Exercise data ▸
##############################

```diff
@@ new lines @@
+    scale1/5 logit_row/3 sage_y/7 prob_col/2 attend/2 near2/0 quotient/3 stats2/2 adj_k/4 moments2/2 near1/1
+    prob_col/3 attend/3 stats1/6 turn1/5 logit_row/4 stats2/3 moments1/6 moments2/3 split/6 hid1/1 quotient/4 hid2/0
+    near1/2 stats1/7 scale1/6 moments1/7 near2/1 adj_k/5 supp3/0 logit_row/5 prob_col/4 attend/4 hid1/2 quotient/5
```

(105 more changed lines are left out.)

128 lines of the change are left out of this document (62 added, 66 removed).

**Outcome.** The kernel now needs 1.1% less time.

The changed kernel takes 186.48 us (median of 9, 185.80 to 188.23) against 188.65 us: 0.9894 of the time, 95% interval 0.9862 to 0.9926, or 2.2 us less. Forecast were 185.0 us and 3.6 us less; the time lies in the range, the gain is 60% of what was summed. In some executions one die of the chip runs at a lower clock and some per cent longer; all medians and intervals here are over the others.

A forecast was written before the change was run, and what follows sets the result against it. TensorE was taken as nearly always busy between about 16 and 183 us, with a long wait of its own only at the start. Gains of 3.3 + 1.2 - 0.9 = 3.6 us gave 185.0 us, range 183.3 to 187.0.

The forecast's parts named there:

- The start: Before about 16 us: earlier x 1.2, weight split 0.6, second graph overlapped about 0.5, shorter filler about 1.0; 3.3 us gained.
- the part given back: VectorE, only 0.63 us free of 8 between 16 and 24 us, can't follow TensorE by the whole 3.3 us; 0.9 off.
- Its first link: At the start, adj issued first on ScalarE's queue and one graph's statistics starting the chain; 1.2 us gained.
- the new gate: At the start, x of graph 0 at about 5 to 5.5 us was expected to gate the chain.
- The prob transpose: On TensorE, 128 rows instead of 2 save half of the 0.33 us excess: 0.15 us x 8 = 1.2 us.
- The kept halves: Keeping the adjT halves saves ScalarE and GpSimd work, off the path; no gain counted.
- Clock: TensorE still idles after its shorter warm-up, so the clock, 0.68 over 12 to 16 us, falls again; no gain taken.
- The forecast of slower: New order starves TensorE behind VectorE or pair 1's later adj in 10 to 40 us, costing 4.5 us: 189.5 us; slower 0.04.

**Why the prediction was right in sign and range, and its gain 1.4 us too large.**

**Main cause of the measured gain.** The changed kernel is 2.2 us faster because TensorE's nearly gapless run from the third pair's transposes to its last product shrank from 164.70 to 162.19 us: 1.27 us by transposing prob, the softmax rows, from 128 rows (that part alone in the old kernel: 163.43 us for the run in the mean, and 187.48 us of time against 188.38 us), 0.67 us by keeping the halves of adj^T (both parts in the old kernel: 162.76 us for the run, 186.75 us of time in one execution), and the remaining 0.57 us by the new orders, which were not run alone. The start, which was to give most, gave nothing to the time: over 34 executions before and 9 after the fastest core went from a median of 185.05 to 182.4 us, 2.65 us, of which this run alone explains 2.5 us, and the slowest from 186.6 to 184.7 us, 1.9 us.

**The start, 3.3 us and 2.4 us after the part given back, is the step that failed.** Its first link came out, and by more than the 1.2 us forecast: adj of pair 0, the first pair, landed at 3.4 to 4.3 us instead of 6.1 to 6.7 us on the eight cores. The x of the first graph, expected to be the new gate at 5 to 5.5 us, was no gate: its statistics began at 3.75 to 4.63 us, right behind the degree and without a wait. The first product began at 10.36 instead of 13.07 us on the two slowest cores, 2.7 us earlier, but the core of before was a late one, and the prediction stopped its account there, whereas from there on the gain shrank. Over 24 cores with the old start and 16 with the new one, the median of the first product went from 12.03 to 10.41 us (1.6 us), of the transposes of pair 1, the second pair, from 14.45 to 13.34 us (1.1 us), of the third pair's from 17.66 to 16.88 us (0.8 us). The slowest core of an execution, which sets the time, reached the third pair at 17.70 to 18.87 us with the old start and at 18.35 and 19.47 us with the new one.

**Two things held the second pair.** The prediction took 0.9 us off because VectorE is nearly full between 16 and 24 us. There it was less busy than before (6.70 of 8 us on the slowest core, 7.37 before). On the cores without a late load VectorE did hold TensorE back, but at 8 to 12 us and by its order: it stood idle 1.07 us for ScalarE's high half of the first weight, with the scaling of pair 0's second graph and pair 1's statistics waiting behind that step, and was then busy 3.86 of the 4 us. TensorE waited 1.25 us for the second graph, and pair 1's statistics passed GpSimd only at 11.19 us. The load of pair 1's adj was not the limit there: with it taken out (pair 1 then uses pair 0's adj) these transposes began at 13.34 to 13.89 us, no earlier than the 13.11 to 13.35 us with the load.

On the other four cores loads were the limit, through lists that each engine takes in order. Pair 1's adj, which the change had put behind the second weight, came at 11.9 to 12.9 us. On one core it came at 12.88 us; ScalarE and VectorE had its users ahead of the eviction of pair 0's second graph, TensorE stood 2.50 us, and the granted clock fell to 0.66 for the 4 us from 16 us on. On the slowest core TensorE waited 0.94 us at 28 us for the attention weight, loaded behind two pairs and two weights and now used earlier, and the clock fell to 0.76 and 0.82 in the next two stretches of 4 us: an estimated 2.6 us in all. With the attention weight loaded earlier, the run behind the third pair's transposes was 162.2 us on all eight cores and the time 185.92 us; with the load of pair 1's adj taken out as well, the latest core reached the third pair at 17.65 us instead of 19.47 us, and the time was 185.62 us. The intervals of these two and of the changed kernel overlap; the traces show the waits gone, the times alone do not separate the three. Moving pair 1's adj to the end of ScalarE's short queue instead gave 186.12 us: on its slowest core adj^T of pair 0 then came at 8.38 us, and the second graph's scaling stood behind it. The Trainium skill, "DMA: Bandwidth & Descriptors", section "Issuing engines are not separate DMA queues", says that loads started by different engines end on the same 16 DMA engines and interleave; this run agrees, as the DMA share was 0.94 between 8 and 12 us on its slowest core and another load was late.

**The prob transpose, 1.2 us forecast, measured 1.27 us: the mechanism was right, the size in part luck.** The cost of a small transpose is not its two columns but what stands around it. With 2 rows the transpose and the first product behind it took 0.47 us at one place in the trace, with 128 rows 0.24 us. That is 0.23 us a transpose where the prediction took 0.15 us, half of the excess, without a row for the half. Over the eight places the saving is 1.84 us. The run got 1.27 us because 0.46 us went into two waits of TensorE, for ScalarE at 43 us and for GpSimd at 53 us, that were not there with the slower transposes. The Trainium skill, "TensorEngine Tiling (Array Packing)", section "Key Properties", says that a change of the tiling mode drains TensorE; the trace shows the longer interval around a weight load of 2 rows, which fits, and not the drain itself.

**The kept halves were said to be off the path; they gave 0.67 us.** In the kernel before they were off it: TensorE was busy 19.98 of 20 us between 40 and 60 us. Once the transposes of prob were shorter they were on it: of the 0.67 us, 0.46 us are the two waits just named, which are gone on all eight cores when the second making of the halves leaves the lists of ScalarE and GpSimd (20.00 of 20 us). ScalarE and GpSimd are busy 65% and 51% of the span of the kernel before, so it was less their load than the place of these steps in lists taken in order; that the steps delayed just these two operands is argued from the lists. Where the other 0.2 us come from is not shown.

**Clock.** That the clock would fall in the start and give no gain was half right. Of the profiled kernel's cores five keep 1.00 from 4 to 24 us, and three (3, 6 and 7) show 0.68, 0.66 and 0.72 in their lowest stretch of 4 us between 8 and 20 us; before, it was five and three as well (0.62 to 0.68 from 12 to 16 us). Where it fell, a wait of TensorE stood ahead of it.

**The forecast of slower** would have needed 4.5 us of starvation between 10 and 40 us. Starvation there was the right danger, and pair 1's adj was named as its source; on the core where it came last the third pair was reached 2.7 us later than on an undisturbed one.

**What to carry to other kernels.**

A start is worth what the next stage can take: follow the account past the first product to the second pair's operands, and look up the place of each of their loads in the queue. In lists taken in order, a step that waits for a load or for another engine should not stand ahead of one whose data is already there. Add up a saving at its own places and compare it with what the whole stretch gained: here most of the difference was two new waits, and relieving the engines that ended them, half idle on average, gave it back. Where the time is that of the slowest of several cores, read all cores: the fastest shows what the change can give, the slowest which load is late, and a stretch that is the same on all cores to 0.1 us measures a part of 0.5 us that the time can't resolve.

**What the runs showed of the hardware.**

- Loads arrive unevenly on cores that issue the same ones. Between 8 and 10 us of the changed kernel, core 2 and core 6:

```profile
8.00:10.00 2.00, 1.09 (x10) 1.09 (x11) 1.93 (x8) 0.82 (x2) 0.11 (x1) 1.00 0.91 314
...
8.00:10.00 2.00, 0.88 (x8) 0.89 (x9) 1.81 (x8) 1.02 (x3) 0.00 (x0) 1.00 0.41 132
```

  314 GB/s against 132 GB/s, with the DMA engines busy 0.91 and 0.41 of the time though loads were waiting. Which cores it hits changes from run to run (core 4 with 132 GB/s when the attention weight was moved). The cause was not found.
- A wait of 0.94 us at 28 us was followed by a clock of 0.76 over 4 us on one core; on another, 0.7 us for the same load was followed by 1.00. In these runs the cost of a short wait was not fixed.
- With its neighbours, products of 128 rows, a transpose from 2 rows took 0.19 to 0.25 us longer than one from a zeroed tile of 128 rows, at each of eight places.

##############################

Each line from the material above that mentions the word "about" needs to be copied.

Written response ▸
A forecast was written before the change was run, and what follows sets the result against it. TensorE was taken as nearly always busy between about 16 and 183 us, with a long wait of its own only at the start. Gains of 3.3 + 1.2 - 0.9 = 3.6 us gave 185.0 us, range 183.3 to 187.0.
- The start: Before about 16 us: earlier x 1.2, weight split 0.6, second graph overlapped about 0.5, shorter filler about 1.0; 3.3 us gained.
- the new gate: At the start, x of graph 0 at about 5 to 5.5 us was expected to gate the chain.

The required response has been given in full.